**TASK:** In the records below, find every line with the word "eviction" and copy it.
=== Begin Enclosure ===
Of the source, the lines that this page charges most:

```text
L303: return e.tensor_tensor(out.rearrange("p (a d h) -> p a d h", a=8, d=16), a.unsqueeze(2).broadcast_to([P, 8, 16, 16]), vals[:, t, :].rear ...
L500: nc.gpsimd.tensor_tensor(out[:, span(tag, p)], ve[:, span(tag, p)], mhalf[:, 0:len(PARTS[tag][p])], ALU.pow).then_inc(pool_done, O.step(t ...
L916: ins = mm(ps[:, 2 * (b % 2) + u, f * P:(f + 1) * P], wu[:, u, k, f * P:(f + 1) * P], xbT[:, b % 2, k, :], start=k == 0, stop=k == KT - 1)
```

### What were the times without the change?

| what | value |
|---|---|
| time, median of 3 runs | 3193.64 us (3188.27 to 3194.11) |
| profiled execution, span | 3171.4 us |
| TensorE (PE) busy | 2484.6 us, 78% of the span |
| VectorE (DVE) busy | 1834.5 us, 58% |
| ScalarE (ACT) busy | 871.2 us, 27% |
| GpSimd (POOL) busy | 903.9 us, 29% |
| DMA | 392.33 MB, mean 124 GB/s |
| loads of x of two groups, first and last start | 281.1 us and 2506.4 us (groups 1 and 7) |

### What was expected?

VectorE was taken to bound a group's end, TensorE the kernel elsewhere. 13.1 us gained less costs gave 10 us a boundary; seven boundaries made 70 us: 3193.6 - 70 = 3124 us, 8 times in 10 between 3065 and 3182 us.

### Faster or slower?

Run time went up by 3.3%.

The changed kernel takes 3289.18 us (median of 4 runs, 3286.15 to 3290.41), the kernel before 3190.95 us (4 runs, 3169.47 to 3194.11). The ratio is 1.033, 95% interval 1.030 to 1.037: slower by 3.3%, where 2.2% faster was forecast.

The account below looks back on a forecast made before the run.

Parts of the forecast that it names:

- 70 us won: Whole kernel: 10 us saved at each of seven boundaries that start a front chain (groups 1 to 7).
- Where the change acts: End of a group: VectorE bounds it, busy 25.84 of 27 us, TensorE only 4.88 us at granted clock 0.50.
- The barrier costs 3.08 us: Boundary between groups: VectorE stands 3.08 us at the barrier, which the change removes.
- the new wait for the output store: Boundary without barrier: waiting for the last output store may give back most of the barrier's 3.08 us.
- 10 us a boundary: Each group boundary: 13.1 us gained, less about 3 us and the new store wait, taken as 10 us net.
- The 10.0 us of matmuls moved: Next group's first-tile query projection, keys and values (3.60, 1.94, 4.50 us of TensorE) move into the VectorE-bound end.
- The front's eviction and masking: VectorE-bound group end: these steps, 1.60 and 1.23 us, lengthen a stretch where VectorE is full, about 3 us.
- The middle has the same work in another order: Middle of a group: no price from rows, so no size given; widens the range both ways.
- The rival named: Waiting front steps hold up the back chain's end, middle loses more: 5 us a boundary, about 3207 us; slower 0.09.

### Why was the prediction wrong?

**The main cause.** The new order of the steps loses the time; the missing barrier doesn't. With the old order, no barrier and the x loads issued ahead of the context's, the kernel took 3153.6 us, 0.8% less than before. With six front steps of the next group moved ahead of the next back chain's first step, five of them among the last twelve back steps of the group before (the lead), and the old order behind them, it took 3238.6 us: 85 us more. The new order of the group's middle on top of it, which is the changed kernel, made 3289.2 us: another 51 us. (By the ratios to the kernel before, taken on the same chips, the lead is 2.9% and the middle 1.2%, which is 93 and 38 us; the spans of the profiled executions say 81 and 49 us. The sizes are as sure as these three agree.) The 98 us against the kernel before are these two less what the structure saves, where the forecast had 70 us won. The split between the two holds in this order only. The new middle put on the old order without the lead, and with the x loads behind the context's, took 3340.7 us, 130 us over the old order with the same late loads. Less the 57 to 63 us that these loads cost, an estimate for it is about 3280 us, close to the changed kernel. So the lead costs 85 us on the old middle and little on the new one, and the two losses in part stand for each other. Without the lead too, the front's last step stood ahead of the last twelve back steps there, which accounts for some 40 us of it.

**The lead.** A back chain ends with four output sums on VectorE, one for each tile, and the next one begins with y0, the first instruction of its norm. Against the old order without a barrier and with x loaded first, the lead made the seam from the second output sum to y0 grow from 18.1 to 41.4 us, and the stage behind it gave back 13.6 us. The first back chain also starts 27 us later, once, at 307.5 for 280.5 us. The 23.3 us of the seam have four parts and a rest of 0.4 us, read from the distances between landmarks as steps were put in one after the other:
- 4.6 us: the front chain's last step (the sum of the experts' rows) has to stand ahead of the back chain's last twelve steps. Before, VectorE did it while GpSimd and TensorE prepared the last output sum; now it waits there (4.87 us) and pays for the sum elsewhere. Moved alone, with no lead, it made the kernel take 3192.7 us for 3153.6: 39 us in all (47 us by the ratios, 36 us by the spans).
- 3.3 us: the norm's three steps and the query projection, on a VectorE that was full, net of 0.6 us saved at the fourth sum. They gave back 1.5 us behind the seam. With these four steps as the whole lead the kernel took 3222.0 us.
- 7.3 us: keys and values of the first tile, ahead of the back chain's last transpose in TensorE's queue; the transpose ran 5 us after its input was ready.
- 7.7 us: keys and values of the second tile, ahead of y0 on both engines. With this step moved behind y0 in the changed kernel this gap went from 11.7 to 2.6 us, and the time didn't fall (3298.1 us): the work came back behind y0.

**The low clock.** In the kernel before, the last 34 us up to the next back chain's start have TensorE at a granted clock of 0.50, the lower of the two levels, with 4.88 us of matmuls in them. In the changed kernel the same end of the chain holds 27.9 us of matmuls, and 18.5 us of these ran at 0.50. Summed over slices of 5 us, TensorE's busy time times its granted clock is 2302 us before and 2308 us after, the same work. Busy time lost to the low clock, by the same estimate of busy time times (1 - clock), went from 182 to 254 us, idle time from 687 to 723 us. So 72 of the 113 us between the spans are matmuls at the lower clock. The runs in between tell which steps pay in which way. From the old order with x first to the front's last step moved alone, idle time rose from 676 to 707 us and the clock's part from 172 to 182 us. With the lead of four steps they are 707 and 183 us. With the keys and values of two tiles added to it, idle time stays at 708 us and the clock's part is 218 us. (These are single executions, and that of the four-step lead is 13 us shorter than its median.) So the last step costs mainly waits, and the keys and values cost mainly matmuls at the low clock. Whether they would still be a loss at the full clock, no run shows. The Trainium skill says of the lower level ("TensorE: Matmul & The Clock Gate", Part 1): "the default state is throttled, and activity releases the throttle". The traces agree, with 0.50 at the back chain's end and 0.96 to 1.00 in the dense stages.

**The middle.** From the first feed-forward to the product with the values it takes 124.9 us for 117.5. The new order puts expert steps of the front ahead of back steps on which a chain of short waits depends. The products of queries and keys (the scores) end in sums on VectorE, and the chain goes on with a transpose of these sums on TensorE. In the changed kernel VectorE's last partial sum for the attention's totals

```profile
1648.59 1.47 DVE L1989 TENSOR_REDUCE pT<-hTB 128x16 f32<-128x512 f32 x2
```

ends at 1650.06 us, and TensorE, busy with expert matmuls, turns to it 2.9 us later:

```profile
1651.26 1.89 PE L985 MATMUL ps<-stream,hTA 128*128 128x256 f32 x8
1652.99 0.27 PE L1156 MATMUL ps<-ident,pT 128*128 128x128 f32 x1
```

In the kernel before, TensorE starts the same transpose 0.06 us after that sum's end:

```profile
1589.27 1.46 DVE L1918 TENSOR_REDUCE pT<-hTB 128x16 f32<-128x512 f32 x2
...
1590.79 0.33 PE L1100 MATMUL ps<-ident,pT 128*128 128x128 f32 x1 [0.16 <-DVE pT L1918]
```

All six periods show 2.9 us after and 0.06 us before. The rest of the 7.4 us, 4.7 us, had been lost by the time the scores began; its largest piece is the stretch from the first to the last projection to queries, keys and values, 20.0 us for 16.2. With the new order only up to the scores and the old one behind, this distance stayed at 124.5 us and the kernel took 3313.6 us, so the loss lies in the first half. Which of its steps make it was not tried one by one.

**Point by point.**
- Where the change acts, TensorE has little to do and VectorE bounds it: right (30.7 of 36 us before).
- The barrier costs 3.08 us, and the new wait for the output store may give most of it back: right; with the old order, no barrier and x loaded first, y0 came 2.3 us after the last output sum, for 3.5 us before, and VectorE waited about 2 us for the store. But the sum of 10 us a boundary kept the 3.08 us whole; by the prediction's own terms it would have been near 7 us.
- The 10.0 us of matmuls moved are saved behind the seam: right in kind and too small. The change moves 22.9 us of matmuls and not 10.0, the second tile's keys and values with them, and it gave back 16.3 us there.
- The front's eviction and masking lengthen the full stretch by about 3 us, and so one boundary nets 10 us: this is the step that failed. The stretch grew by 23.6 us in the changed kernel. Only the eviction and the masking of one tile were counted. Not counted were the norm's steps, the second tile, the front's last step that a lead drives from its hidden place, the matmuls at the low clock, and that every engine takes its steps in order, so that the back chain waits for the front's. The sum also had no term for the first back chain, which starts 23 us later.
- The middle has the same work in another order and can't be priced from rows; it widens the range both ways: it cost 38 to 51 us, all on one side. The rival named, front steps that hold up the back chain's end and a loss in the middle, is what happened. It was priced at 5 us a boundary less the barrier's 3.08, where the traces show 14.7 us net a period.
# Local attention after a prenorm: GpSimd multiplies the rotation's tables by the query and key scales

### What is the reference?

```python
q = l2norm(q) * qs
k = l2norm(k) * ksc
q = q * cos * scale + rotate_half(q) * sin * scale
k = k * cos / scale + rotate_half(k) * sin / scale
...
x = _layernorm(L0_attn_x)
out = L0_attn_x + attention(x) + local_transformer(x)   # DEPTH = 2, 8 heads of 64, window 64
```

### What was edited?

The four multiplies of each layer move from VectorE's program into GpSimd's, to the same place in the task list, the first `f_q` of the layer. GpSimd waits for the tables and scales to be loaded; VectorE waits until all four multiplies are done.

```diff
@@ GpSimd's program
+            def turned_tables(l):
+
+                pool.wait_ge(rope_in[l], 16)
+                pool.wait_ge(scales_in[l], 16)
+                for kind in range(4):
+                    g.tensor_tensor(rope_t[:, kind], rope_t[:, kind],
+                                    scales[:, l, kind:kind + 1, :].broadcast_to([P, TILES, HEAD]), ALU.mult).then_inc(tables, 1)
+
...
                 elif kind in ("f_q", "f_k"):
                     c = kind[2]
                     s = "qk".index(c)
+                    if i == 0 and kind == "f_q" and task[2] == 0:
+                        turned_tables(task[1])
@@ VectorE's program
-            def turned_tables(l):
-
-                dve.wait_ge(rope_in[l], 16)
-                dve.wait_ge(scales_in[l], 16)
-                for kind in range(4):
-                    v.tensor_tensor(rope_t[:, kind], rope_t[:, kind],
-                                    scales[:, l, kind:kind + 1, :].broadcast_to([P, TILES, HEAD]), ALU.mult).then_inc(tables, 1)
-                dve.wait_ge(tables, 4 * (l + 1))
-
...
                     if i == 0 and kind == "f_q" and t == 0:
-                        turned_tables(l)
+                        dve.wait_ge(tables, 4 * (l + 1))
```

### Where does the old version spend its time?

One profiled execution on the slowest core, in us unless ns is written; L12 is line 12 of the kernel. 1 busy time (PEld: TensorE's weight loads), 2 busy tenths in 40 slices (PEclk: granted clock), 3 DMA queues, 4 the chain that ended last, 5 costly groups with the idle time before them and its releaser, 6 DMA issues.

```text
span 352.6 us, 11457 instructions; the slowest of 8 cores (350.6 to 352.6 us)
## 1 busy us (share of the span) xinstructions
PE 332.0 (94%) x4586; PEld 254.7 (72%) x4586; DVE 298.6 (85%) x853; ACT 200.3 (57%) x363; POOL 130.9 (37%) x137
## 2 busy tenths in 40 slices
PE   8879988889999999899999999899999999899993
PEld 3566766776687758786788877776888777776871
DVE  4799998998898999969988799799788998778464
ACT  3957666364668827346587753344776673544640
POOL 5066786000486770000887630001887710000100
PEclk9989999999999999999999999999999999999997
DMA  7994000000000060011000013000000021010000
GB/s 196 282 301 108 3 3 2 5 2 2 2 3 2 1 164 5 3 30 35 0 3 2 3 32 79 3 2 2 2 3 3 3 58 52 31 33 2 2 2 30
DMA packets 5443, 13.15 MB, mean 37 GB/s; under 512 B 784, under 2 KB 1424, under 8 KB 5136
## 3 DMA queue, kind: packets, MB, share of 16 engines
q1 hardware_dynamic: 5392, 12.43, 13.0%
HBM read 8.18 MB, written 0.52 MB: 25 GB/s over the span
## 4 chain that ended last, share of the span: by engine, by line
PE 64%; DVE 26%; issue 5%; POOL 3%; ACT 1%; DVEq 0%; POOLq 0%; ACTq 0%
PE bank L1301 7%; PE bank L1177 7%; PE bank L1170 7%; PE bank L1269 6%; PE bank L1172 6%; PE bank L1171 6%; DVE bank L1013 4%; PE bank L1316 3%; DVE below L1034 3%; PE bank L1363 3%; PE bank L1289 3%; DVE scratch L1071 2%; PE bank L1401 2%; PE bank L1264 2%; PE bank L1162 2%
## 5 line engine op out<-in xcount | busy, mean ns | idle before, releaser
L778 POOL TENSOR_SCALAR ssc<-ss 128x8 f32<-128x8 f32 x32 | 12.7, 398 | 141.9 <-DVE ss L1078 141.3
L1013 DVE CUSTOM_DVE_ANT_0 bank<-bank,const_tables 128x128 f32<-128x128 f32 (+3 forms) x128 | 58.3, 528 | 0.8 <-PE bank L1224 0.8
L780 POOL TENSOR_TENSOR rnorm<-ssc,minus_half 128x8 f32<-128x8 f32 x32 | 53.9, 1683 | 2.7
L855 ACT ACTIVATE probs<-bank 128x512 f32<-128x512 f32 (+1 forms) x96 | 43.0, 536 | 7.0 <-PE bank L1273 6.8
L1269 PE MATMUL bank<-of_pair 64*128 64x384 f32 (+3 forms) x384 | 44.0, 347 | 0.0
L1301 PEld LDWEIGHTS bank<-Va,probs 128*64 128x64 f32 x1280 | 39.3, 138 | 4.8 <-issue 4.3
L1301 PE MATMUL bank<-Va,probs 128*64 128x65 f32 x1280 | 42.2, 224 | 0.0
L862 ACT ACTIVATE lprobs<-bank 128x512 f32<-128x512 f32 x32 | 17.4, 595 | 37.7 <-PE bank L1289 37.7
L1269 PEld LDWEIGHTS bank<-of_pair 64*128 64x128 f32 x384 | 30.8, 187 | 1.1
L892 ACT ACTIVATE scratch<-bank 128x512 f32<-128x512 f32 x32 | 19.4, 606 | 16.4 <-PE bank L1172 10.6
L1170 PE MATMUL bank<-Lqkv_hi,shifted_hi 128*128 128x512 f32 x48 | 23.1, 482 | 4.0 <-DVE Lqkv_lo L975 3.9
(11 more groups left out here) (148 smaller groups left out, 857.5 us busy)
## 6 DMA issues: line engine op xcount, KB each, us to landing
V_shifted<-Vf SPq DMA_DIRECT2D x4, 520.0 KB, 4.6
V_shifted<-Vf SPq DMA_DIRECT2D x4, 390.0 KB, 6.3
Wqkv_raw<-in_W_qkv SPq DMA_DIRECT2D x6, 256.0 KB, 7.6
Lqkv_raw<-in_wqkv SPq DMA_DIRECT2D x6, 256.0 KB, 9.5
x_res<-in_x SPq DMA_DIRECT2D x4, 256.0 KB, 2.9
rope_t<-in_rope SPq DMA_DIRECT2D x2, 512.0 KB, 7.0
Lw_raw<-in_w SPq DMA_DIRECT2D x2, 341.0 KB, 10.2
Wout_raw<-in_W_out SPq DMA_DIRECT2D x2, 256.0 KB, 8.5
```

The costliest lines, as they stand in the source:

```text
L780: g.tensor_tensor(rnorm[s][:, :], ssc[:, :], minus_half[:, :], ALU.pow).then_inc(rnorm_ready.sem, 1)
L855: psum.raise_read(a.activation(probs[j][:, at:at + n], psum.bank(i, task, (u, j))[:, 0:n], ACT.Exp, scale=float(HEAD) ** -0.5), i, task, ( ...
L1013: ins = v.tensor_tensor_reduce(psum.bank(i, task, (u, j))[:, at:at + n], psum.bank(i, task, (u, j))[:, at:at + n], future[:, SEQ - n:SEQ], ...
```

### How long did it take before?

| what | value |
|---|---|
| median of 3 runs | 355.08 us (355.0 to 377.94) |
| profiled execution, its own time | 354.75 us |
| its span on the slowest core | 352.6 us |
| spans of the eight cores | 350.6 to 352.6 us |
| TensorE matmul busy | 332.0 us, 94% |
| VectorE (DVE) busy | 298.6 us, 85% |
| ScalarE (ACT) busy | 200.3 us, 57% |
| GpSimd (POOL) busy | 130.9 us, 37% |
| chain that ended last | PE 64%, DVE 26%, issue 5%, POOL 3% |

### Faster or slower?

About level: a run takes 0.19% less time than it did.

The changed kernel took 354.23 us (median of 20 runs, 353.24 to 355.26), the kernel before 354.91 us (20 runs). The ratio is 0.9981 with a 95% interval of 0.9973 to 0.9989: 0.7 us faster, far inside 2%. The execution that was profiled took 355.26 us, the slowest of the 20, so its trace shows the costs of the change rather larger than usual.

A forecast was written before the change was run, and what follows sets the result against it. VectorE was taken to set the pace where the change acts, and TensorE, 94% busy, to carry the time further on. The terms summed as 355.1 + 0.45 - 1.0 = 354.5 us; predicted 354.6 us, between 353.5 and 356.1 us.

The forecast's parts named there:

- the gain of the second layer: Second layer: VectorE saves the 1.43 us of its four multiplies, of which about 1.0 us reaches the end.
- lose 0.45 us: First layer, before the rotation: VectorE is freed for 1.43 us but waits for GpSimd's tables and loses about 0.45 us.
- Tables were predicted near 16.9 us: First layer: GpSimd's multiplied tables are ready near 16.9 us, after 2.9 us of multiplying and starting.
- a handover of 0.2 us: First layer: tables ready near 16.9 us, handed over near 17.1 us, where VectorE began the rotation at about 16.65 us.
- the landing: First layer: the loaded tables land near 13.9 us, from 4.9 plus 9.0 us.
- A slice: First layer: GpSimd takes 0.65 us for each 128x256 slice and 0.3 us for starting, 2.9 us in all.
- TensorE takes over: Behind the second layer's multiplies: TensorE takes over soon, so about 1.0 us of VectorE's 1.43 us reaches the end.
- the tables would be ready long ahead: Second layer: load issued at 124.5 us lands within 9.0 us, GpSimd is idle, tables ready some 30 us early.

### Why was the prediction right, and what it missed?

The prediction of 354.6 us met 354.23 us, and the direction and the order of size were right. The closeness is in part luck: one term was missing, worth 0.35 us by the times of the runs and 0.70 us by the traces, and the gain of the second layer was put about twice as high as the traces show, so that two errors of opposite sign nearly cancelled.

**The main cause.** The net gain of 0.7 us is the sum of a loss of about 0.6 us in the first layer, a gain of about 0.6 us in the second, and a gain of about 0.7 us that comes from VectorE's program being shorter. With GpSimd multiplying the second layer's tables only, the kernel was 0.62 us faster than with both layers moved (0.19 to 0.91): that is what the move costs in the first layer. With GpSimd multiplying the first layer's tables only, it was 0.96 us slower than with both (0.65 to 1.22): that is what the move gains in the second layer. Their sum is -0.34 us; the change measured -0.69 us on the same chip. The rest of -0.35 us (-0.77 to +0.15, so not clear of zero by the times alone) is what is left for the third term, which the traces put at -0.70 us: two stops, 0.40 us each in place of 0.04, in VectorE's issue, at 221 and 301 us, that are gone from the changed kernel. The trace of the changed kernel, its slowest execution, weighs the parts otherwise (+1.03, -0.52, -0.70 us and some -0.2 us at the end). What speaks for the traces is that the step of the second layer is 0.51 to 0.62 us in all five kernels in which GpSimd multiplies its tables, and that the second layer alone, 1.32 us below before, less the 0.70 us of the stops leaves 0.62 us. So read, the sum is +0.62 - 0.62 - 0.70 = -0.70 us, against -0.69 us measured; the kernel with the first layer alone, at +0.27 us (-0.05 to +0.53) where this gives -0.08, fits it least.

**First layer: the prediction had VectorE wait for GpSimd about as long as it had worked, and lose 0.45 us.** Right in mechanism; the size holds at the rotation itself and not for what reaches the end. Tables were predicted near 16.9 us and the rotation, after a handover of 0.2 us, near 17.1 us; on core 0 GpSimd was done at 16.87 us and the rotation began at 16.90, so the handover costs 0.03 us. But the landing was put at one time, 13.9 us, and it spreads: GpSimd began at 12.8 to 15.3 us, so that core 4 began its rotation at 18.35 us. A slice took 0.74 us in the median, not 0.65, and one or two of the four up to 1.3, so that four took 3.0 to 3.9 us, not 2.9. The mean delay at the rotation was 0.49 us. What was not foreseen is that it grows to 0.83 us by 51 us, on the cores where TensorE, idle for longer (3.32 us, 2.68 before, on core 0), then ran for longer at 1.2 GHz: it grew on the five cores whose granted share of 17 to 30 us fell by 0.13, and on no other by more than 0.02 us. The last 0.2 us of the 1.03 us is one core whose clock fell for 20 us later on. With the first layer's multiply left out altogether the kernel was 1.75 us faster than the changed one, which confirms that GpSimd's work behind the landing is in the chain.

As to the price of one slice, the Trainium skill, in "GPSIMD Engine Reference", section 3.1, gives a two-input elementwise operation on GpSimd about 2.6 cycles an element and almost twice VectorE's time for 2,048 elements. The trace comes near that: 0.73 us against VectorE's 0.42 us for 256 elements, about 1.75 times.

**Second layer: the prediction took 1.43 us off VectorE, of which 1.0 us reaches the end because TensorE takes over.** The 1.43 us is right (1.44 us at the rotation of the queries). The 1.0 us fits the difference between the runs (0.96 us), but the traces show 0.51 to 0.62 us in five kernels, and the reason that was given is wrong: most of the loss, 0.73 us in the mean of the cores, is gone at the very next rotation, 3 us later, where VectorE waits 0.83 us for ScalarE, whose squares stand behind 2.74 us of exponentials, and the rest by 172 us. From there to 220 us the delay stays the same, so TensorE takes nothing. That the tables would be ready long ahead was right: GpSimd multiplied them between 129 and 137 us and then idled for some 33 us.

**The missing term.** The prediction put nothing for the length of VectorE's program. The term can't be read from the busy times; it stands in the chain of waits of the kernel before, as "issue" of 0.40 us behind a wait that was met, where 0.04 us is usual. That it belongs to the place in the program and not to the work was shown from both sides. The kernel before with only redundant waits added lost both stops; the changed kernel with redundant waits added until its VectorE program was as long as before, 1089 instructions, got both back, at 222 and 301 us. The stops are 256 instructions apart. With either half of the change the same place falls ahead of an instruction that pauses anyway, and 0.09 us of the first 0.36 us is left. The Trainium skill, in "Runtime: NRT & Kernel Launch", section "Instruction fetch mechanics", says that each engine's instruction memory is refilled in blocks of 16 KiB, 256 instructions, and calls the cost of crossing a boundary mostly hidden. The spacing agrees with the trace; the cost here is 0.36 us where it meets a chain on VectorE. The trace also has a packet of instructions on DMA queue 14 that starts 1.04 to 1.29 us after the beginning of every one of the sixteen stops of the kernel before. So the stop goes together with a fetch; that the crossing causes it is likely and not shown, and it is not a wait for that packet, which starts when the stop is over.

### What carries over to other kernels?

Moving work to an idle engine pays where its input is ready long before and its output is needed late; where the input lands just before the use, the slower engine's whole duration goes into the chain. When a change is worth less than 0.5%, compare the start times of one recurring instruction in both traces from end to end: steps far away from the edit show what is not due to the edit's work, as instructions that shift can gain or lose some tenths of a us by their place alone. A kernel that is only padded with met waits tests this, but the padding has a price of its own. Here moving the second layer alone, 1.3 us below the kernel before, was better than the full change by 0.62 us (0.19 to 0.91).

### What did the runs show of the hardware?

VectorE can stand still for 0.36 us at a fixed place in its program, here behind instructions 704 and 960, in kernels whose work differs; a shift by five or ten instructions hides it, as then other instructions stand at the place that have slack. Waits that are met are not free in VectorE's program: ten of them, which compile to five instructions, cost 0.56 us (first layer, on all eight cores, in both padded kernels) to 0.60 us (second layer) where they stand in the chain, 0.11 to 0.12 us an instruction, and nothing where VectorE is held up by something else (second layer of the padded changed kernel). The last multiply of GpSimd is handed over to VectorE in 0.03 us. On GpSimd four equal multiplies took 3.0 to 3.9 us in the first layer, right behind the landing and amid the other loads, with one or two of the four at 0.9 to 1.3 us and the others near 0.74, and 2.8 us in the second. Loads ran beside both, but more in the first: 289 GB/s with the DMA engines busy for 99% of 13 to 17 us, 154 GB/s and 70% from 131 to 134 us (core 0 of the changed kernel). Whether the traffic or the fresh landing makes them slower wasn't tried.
=== End Enclosure ===
**EXERCISE ANSWER:**
- The front's eviction and masking: VectorE-bound group end: these steps, 1.60 and 1.23 us, lengthen a stretch where VectorE is full, about 3 us.
- The front's eviction and masking lengthen the full stretch by about 3 us, and so one boundary nets 10 us: this is the step that failed. The stretch grew by 23.6 us in the changed kernel. Only the eviction and the masking of one tile were counted. Not counted were the norm's steps, the second tile, the front's last step that a lead drives from its hidden place, the matmuls at the low clock, and that every engine takes its steps in order, so that the back chain waits for the front's. The sum also had no term for the first back chain, which starts 23 us later.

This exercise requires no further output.